What is being asked
Copy every line from the records below that carries the word "memset".
──────── Information supplied
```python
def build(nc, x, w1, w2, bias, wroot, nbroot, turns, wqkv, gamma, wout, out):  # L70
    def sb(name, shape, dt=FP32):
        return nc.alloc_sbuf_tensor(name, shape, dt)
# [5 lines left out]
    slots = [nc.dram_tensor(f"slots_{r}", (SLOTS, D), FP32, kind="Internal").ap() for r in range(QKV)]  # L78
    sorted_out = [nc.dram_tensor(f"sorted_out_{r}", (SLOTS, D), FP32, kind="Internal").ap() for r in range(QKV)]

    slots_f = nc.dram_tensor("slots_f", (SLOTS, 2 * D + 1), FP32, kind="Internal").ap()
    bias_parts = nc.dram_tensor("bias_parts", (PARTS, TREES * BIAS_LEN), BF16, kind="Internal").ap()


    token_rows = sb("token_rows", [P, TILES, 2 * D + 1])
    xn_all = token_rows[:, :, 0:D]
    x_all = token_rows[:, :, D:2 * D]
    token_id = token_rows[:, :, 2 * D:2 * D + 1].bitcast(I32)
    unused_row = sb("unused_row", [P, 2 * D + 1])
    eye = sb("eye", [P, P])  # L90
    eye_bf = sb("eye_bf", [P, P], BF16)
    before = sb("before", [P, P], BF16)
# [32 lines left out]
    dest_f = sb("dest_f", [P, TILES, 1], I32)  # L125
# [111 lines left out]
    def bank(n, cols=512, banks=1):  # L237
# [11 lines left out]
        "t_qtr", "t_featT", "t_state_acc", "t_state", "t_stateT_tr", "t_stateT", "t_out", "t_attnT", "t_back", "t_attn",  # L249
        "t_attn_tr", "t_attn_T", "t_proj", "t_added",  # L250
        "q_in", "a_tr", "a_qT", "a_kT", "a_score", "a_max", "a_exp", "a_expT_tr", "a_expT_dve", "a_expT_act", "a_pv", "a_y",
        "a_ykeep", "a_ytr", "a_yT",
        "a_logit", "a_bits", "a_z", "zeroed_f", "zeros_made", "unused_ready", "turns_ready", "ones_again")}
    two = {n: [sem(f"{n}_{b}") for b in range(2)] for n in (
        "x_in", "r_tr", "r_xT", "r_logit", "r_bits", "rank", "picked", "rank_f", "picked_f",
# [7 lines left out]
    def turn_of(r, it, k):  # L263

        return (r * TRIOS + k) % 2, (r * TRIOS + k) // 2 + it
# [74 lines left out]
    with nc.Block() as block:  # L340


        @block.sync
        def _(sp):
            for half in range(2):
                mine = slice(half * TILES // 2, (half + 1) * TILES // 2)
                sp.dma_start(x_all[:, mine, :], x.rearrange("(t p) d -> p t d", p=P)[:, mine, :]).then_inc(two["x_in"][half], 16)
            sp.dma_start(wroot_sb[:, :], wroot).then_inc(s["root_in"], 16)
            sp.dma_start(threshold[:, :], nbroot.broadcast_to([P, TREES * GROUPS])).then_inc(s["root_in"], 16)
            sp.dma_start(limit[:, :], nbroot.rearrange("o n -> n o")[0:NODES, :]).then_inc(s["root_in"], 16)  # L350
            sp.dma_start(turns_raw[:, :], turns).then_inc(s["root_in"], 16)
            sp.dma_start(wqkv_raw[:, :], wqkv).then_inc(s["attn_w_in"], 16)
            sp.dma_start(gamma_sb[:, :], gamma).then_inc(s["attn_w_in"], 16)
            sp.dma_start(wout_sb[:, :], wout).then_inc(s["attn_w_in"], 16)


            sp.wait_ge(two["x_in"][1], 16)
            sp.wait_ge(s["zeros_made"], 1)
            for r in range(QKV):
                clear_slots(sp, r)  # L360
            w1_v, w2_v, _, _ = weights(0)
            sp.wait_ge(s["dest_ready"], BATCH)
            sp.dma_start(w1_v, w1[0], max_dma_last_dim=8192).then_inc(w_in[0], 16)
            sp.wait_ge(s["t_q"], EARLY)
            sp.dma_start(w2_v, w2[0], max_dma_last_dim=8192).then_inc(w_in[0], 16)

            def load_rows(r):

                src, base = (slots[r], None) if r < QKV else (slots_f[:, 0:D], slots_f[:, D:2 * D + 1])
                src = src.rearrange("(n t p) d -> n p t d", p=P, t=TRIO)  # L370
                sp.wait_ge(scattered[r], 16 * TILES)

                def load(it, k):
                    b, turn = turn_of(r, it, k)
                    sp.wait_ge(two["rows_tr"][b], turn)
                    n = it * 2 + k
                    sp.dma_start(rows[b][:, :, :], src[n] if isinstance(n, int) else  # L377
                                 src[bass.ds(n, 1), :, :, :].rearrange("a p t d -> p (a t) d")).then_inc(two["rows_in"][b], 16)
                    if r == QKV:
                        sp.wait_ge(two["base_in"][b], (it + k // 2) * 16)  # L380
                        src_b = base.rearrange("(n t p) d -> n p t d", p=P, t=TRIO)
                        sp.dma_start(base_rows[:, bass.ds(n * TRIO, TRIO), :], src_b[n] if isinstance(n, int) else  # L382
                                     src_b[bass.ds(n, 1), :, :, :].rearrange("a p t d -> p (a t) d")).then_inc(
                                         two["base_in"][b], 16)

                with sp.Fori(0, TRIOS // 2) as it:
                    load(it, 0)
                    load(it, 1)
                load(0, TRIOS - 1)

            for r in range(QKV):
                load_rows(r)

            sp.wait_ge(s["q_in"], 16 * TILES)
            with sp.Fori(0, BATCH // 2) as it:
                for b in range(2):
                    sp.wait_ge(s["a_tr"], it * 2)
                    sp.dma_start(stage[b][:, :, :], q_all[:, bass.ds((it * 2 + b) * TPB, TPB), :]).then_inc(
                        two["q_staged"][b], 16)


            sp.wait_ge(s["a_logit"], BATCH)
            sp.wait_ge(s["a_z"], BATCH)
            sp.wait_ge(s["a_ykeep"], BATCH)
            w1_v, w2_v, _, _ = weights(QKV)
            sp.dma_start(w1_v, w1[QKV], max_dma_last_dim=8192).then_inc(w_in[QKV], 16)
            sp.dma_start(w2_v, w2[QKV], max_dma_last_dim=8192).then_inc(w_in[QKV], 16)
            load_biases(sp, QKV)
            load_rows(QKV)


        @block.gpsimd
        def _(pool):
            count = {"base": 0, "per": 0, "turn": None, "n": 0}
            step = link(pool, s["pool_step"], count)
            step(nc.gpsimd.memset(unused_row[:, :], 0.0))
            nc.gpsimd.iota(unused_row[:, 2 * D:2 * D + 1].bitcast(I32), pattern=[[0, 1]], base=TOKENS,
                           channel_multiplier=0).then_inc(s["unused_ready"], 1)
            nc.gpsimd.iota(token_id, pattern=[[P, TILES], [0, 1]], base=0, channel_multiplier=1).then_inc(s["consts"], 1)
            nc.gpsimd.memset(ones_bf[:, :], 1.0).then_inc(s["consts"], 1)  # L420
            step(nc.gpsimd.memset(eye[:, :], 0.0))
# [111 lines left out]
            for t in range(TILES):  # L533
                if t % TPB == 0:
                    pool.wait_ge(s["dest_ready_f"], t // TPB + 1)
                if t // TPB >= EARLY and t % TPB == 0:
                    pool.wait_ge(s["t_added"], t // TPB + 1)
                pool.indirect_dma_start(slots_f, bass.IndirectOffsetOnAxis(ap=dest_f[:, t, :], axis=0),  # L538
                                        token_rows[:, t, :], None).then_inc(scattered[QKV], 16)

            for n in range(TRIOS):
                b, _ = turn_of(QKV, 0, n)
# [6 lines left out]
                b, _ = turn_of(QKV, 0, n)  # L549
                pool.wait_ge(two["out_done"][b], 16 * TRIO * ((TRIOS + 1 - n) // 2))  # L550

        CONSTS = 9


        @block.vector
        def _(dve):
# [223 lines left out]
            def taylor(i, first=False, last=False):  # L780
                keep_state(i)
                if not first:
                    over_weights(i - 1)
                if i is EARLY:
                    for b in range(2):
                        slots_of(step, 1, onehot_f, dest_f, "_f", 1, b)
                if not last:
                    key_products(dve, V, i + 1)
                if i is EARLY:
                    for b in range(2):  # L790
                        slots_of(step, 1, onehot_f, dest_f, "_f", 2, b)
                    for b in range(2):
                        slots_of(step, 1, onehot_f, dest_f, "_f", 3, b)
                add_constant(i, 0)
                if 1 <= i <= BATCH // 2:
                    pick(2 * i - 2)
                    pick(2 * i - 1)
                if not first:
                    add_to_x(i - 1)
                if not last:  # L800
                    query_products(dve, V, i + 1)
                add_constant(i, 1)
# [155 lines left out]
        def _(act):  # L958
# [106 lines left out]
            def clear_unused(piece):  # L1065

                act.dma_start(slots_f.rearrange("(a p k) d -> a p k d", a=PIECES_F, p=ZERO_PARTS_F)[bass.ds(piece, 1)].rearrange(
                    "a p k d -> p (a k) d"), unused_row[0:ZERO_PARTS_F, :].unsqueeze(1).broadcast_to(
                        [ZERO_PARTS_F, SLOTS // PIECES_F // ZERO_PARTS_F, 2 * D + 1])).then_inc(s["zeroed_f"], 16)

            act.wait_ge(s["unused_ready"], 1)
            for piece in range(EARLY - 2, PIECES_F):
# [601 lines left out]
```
────────────────
Task answer
            step(nc.gpsimd.memset(unused_row[:, :], 0.0))
            nc.gpsimd.memset(ones_bf[:, :], 1.0).then_inc(s["consts"], 1)  # L420
            step(nc.gpsimd.memset(eye[:, :], 0.0))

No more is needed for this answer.